Aber auch kleinere Ausflüge, die ihre Gastfamilie in der näheren und weiteren Umgebung vorbereitet hatten, sorgten für so manches „Aah“ und „Ooh“ beim neuseeländischen Besuch. Die Burg Altena gehörte genauso dazu wie die Heinrichshöhle, Schlittschuhlaufen im Wintergarten des Sauerlandparks, eine Partie der Iserlohn Roosters, der Kölner Dom oder auch die Weltkulturstätte „Zeche Zollverein“ in Essen.
Und dann waren da ja auch noch die Weihnachtsmärkte. „So was gibts bei uns in Neuseeland überhaupt nicht“ - Verständlich, fällt doch das Weihnachtsfest auf der anderen Seite der Welt in den dortigen Hochsommer. Und da ist dann eher Sonne, Strand und Baden angesagt.
Im deutschen Alltagsleben warteten ebenfalls einige Überraschungen auf Grace Strudwicke. „Eine der größten war das Frühstück, das in dieser Form bei uns völlig unbekannt ist.“ Vor allem die vielen verschiedenen Sorten Brot sorgten bei ihr für Faszination. „Bei uns ist eher das Abendessen die Hauptmahlzeit, bei der vor allem Fleisch- und Kartoffelgerichte auf den Tisch kommen.“

„Breit statt hoch“


Und dann war da ja auch noch die Sache mit dem Bauen. „Im Gegensatz zu Deutschland heißt bei uns die Devise ,Breit statt hoch‘, bringt es Grace Strudwicke auf einen kurzen Nenner. Einleuchtend, wenn man bedenkt , dass aufgrund der geringen Einwohnerdichte in Neuseeland fast alle Wohnhäuser lediglich eingeschossig und dafür mit einer großen Grundfläche gebaut werden können.

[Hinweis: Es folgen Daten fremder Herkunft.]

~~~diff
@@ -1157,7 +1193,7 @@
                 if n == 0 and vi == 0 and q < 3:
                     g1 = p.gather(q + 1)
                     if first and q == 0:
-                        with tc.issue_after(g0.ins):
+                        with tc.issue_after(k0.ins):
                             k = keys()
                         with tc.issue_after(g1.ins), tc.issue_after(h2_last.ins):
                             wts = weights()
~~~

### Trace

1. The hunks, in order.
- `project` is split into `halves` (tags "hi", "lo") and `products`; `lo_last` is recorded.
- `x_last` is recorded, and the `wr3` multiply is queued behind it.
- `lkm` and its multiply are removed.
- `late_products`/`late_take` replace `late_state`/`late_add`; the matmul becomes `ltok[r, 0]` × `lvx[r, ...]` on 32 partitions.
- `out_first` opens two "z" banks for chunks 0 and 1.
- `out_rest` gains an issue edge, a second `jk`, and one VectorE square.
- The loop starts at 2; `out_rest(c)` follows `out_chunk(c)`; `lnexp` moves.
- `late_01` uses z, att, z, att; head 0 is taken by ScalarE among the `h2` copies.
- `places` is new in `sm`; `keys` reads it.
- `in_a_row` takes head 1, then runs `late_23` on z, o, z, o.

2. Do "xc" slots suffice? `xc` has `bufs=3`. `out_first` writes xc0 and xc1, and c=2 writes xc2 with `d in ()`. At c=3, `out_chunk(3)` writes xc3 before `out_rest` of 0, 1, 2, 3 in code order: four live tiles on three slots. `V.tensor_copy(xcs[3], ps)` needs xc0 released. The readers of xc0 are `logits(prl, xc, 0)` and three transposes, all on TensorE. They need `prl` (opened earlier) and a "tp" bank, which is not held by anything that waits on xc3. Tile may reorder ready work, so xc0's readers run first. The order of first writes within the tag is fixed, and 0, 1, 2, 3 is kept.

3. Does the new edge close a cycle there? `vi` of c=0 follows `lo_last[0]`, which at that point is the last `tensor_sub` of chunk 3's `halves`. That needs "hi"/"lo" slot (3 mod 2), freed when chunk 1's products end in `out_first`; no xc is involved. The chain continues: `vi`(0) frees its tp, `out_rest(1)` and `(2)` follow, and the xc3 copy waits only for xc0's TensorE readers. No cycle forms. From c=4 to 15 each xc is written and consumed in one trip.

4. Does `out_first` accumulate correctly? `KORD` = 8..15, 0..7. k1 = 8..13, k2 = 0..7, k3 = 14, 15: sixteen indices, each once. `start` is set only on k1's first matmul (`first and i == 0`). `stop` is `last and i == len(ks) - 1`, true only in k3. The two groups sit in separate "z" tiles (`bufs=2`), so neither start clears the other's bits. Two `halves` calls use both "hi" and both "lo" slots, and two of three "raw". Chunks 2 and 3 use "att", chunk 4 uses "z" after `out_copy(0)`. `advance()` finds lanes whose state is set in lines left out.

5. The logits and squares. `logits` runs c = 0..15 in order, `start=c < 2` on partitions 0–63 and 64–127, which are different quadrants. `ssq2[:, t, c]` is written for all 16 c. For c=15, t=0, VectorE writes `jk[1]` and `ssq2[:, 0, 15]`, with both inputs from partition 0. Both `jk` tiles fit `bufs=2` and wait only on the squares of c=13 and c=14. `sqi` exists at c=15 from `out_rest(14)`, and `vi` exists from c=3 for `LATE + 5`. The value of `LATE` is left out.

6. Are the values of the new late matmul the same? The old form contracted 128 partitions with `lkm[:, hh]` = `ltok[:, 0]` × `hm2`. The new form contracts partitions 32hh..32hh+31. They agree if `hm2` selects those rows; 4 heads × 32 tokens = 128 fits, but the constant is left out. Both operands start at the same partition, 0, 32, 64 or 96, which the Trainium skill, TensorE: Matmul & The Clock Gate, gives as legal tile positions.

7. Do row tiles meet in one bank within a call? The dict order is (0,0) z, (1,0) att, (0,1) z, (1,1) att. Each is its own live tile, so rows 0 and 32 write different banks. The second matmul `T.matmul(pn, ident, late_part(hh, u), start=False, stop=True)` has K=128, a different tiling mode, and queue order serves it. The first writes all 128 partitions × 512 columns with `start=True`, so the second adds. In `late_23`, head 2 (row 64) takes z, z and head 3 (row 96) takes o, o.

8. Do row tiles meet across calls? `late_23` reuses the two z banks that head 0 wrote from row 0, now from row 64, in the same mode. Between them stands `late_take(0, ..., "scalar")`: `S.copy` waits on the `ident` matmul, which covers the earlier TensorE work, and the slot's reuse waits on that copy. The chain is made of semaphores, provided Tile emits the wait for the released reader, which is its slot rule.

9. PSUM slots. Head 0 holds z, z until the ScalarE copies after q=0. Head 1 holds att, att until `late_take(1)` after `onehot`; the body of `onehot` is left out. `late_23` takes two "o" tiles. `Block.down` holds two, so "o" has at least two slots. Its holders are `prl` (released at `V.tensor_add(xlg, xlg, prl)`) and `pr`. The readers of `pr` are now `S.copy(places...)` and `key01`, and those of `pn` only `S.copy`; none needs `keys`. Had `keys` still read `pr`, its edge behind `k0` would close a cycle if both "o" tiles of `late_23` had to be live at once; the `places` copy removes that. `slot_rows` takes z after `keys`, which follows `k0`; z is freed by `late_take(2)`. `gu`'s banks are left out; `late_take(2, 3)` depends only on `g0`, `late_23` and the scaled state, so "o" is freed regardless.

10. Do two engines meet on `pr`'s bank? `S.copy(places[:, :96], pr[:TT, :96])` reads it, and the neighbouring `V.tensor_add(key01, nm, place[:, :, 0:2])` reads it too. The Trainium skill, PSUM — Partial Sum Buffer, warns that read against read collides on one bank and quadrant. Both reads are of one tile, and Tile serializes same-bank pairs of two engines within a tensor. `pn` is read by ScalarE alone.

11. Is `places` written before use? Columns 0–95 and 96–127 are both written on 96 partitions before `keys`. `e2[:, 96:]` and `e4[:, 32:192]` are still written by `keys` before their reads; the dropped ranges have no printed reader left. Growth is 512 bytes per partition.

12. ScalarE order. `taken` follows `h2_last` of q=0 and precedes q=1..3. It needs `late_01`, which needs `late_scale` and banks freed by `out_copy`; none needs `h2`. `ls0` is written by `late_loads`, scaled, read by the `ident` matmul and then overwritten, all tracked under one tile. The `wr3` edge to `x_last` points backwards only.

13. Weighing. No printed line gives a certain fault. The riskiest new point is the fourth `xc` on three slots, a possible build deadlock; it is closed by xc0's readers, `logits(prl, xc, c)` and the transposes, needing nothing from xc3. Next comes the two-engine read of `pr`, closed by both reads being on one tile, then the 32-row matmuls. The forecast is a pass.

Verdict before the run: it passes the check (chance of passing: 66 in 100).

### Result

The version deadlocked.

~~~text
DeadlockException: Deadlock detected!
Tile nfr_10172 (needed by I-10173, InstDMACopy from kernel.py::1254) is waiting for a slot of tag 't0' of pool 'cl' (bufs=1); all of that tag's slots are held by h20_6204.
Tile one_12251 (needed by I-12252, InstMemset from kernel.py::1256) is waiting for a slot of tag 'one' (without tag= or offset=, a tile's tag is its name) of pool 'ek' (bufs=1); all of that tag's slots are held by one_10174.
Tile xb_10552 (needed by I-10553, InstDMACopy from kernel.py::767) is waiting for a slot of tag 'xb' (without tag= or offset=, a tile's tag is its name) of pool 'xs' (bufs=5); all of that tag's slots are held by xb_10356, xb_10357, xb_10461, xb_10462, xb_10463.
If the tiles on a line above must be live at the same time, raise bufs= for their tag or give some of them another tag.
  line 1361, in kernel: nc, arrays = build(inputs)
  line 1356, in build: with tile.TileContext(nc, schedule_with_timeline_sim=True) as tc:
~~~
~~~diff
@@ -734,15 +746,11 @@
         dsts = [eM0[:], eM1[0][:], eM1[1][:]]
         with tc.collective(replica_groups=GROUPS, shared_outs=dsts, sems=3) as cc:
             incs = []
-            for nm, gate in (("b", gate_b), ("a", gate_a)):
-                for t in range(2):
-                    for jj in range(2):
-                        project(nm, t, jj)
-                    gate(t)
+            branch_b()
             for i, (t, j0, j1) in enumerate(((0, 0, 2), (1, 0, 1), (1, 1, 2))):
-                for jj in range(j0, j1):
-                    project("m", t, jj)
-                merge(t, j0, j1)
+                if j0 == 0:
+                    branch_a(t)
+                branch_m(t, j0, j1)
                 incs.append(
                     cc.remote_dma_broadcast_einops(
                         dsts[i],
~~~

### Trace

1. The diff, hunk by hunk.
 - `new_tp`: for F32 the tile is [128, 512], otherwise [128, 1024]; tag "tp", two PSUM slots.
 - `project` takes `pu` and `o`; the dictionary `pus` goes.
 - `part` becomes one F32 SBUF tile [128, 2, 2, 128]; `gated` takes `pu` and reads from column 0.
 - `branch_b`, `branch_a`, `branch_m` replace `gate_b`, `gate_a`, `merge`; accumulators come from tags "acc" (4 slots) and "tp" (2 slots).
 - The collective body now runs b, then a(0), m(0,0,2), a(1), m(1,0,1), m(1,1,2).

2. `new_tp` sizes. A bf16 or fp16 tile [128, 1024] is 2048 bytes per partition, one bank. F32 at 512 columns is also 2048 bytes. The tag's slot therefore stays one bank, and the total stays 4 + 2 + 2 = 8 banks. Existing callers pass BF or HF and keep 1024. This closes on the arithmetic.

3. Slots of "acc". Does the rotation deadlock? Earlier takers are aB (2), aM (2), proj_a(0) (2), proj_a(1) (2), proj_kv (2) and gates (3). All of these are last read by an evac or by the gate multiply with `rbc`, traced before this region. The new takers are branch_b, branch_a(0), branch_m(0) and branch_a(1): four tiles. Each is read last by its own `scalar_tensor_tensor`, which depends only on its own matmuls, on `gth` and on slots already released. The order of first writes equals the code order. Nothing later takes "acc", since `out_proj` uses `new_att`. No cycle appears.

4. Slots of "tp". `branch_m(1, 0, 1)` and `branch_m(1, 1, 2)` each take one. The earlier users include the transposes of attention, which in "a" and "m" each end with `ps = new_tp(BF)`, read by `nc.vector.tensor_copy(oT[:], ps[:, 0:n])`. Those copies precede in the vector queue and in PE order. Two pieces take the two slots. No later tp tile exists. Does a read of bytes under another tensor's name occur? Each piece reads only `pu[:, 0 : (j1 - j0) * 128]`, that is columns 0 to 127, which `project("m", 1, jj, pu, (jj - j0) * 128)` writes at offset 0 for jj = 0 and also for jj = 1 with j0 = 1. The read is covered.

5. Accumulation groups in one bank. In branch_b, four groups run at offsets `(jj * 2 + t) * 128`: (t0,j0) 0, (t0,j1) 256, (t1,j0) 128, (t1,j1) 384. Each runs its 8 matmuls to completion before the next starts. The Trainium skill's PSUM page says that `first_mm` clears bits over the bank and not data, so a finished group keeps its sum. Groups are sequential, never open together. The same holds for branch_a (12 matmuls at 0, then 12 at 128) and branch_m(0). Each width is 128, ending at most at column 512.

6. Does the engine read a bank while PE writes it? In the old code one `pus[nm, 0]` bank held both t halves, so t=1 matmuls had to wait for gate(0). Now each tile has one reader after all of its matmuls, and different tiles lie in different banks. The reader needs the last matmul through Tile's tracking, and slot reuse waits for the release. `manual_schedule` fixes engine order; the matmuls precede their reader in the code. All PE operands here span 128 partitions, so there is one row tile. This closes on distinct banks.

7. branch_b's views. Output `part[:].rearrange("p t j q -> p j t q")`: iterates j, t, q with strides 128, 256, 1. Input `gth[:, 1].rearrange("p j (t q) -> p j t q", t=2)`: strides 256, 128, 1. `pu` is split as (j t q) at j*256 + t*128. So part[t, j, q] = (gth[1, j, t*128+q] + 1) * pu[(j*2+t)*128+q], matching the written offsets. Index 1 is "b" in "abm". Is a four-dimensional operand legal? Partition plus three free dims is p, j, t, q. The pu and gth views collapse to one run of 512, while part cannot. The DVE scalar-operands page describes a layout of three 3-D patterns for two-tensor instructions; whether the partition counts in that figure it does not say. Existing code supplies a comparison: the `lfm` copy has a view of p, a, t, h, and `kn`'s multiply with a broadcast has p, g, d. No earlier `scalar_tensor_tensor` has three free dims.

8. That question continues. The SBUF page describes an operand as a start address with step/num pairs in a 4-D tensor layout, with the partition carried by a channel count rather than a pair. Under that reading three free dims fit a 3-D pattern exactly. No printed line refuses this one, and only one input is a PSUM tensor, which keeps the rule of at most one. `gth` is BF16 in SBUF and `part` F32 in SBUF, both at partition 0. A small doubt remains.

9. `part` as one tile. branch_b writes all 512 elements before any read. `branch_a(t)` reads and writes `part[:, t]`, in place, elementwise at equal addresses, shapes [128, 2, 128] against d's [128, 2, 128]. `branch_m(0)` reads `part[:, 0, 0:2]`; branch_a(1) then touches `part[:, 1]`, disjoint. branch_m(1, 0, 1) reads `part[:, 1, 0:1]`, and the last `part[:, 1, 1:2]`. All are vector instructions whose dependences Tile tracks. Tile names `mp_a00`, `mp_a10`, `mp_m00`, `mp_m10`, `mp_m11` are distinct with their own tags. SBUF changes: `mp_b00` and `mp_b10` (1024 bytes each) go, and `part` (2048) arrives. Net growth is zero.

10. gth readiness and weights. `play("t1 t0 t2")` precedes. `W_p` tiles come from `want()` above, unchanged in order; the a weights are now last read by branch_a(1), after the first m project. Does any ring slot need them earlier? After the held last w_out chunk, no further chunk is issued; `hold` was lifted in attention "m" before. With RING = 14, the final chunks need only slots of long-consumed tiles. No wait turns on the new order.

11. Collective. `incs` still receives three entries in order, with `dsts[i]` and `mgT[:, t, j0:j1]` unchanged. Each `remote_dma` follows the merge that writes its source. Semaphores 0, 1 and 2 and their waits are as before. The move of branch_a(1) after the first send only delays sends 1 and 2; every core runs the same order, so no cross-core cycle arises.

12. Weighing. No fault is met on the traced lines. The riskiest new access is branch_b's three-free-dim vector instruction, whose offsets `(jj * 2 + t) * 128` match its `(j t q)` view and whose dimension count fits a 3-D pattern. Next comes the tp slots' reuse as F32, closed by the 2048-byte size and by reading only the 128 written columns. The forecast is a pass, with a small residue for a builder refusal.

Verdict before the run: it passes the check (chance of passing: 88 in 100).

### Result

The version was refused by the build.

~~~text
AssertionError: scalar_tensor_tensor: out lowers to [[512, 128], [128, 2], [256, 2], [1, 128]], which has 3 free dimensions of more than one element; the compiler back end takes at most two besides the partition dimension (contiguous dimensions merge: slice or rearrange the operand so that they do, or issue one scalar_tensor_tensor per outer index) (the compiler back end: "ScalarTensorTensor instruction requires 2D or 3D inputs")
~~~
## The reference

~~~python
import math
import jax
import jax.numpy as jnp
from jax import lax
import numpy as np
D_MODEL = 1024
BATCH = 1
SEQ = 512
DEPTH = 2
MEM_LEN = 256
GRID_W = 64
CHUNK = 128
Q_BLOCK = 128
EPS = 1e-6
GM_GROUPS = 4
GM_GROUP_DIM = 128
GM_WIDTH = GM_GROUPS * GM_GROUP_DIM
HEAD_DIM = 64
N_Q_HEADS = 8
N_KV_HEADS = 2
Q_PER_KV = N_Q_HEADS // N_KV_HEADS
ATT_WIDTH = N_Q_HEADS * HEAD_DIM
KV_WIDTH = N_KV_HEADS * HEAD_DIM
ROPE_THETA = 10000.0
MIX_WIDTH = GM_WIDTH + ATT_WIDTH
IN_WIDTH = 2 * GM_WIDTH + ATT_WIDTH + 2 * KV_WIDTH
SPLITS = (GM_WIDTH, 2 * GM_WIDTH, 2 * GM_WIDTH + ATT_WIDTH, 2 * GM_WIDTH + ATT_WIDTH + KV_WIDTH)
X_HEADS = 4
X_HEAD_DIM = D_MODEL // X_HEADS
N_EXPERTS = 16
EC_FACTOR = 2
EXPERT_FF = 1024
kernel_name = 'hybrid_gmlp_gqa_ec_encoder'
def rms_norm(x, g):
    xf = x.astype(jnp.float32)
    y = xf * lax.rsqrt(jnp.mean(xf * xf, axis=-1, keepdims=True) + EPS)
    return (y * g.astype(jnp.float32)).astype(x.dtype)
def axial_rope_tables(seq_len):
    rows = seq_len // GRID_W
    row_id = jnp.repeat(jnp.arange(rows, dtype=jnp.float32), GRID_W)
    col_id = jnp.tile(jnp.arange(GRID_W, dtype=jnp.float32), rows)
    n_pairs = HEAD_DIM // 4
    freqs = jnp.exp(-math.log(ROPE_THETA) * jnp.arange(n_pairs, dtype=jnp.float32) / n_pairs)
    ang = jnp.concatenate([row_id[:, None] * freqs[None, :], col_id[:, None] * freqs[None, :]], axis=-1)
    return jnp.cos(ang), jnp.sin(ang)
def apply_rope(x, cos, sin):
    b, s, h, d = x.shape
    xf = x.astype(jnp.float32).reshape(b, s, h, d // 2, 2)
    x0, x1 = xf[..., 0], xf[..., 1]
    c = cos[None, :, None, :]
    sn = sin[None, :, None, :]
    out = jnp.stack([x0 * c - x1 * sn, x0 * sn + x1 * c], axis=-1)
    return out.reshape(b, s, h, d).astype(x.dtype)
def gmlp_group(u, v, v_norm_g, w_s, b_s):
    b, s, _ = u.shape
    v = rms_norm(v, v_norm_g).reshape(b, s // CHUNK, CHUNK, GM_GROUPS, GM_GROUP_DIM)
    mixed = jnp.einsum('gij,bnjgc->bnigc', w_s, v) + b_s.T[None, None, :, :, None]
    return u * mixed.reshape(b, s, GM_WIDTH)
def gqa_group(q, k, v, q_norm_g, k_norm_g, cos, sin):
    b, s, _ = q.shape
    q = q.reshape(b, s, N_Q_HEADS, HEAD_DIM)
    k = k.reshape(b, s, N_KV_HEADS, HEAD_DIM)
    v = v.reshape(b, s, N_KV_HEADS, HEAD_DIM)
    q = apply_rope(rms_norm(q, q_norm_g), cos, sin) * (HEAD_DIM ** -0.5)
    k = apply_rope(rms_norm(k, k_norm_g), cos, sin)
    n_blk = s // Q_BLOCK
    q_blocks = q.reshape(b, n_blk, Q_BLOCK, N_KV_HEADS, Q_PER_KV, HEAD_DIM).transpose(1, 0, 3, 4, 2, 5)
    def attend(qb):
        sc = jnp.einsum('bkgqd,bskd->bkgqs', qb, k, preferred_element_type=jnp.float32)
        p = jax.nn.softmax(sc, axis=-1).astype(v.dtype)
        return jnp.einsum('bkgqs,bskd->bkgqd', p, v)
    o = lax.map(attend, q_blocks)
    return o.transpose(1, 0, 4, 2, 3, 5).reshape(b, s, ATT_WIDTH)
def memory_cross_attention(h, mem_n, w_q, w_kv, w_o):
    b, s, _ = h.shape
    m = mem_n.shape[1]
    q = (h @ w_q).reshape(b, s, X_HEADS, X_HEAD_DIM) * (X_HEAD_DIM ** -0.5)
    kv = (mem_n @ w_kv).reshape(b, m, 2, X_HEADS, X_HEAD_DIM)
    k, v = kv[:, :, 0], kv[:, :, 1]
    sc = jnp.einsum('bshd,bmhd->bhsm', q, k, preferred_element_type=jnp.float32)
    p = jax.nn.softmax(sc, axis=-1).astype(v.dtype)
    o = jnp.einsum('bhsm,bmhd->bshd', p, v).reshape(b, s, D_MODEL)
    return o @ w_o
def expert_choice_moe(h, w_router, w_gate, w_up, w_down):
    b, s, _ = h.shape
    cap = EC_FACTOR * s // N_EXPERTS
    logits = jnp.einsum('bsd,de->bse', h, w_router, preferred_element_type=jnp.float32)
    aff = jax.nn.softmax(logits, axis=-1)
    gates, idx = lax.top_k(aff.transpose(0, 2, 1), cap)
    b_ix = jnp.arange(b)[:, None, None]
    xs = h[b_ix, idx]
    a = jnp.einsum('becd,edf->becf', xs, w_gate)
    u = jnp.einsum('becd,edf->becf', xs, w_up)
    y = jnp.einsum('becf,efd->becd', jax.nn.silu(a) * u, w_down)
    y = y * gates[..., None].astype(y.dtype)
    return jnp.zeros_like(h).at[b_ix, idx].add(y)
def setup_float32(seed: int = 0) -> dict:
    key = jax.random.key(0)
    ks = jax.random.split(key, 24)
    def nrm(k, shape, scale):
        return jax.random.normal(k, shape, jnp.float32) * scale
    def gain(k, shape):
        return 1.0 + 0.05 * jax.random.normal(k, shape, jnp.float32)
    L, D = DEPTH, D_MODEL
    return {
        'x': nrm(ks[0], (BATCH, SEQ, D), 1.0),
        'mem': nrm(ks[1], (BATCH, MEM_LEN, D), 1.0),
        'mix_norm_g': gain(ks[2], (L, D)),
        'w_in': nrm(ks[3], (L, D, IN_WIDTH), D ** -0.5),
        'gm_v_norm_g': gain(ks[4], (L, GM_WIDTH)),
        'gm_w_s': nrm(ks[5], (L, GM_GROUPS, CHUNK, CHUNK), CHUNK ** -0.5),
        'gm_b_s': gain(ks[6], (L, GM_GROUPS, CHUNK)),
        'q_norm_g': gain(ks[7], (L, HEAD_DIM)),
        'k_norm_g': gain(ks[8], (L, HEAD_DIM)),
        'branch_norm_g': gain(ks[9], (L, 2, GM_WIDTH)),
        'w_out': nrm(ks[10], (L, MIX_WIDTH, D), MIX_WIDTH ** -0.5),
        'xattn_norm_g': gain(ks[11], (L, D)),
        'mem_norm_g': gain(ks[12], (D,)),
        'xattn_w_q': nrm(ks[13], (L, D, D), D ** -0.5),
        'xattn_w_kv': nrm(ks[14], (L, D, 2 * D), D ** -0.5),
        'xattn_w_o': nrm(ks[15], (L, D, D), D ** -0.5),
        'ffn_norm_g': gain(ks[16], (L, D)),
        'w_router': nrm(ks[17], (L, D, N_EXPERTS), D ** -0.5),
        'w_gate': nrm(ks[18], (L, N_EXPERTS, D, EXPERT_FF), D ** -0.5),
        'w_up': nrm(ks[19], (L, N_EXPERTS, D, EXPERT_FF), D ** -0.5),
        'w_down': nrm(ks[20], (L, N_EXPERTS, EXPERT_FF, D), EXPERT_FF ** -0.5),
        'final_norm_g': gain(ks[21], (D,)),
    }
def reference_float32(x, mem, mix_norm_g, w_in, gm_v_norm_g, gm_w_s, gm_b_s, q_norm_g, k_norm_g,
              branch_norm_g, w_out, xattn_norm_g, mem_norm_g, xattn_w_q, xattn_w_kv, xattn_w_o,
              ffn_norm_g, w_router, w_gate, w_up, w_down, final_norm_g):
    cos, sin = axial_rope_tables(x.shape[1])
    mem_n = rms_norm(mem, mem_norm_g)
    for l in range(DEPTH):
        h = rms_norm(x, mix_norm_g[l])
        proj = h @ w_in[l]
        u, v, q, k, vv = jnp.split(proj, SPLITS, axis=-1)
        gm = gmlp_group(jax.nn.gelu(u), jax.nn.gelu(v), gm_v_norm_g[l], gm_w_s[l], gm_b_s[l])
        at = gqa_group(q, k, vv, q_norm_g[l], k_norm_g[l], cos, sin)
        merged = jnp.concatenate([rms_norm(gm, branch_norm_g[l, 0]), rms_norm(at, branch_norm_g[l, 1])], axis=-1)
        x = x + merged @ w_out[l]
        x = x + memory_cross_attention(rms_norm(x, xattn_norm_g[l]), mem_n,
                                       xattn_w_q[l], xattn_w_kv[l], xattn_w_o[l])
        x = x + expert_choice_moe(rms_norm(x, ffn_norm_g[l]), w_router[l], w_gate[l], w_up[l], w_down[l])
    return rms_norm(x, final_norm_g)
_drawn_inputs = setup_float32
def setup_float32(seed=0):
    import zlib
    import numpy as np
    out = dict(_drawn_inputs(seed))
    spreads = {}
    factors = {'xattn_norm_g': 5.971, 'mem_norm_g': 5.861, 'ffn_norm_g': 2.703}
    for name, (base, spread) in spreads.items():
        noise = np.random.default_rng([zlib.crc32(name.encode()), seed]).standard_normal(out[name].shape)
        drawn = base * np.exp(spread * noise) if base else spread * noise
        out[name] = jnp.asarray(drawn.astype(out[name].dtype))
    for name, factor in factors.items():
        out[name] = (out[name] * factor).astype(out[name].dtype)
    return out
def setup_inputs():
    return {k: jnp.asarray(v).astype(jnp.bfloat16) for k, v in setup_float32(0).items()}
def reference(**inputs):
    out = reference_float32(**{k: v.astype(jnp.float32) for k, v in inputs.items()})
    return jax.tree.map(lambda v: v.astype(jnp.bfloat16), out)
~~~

In ihrer Heimat geht die 16-Jährige in die 12. Klasse der Highschool, hier in Deutschland besuchte sie zusammen mit ihrer neuen Freundin Lina die 10. Klasse am Woeste-Gymnasium - und erlebte dort zum ersten Mal den Unterricht ohne Schuluniform und gemeinsames Lernen mit Jungs. Spannend!
Auch wenn es vor wenigen Tagen nun Abschied zu nehmen galt, gibt es bereits am 22. Februar ein Wiedersehen. Denn dann startet Lina Becker zu ihrem Gegenbesuch nach Neuseeland und freut sich schon auf viele Abenteuer wie eine Küstentour per Rad, Schwimmen mit Delfinen oder Jetskifahren. Denn das alles hat ihr ihre neue Freundin Grace bereits für ihren Besuch versprochen. „Und außerdem möchte ich mal überprüfen, ob es wirklich so ist, wie alle behaupten, dass es in Neuseeland mehr Schafe als Einwohner gibt“, lacht Lina verschmitzt und voller Vorfreude vor ihrem Trip um den halben Globus.